JJ: Oh yeah. I was in the school orchestra, and the all-city high school orchestra. I kept up the classical playing through high school, then I got interested in jazz, and began playing rhythm and blues because the jazz people I was playing with didn't care about what the audience wanted, so I decided I was going to play with the guys who were having all the fun.

So that meant taking up electric bass with rhythm and blues and sometimes Latin and calypso bands. So my real training was actually on the job.

Eddie Harris and Les McCann Second MovementAAJ: That's probably why you and Jaco got along so well, he might have been a great musician, but he certainly wasn't a snob, in your interview with him his advice was to keep your ears open.

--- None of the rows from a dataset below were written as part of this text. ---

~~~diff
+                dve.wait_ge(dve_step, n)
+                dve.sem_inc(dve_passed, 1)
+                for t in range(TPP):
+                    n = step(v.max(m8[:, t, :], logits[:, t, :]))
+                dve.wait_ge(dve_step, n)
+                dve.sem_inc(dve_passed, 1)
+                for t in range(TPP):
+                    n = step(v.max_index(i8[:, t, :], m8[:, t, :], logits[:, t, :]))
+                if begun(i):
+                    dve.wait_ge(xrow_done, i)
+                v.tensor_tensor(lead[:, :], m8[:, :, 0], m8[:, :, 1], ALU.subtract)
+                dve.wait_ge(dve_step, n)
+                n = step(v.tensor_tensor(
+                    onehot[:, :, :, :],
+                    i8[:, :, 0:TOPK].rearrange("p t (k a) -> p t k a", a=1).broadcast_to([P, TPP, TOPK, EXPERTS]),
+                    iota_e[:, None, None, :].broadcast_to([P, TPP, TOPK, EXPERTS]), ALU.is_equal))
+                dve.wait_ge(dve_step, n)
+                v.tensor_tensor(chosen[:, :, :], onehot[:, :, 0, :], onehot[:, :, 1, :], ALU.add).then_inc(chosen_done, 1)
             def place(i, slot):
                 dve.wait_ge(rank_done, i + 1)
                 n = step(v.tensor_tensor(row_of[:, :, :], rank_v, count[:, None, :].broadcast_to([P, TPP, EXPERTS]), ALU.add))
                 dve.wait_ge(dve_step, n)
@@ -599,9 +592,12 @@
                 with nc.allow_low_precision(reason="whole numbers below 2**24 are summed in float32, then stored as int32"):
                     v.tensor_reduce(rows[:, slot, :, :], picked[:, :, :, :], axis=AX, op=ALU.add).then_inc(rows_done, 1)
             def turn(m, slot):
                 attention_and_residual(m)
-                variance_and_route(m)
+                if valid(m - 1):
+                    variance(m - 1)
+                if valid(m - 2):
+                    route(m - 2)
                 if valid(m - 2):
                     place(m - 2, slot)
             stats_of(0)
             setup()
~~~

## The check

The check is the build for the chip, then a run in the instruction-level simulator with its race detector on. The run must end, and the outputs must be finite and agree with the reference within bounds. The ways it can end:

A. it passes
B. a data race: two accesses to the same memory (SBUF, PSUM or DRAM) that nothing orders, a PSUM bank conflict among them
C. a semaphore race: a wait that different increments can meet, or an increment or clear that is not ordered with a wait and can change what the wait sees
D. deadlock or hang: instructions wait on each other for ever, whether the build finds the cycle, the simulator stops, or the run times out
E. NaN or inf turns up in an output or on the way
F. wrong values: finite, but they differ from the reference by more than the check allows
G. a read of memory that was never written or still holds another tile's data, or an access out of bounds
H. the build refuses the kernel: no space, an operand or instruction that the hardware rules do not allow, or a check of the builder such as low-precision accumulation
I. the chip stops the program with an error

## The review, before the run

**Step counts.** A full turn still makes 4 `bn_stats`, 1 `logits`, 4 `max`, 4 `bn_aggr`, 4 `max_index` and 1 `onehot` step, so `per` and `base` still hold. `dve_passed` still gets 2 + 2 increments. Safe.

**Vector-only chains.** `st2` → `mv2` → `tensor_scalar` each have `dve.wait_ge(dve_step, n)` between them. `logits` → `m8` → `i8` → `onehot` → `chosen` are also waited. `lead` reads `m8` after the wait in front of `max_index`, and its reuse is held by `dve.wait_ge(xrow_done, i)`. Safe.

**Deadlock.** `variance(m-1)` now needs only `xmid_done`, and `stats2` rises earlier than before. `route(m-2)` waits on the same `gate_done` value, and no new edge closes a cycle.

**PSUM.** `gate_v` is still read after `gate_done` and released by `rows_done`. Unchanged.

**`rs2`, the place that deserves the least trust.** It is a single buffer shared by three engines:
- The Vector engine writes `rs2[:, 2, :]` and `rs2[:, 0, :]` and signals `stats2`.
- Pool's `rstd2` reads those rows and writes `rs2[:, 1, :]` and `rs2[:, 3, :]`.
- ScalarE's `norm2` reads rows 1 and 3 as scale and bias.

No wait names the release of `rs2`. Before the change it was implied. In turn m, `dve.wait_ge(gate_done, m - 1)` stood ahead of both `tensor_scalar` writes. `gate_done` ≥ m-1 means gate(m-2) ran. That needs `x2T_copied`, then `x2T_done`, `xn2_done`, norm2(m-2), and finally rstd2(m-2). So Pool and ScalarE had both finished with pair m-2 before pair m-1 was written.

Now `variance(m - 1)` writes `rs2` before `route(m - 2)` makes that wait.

JJ: Yes he was open and listening, and that's how he described himself, "formally self- taught." It's amazing, he devised a system that gave him what he needed to learn. There's a difference between being able to read, and being able to read properly—you might be able to recognize the notes, but being able to see them two measures in advance and know what they are going to sound like, and what to look for while reading—that's what you need to master.

It's not so much being able to read, you know, like someone reading one letter at a time, so they see "c" "o" "o" "l" instead of seeing "cool." So good reading is being able to hear and prepare in advance, that's what good reading is about. It's a skill, so if you know what you're reading it's going to be a lot easier. You can recognize a chord pattern, a scale pattern, or a rhythm pattern, then bam, you got it.

AAJ: Who gave you the nickname "the Groovemaster"?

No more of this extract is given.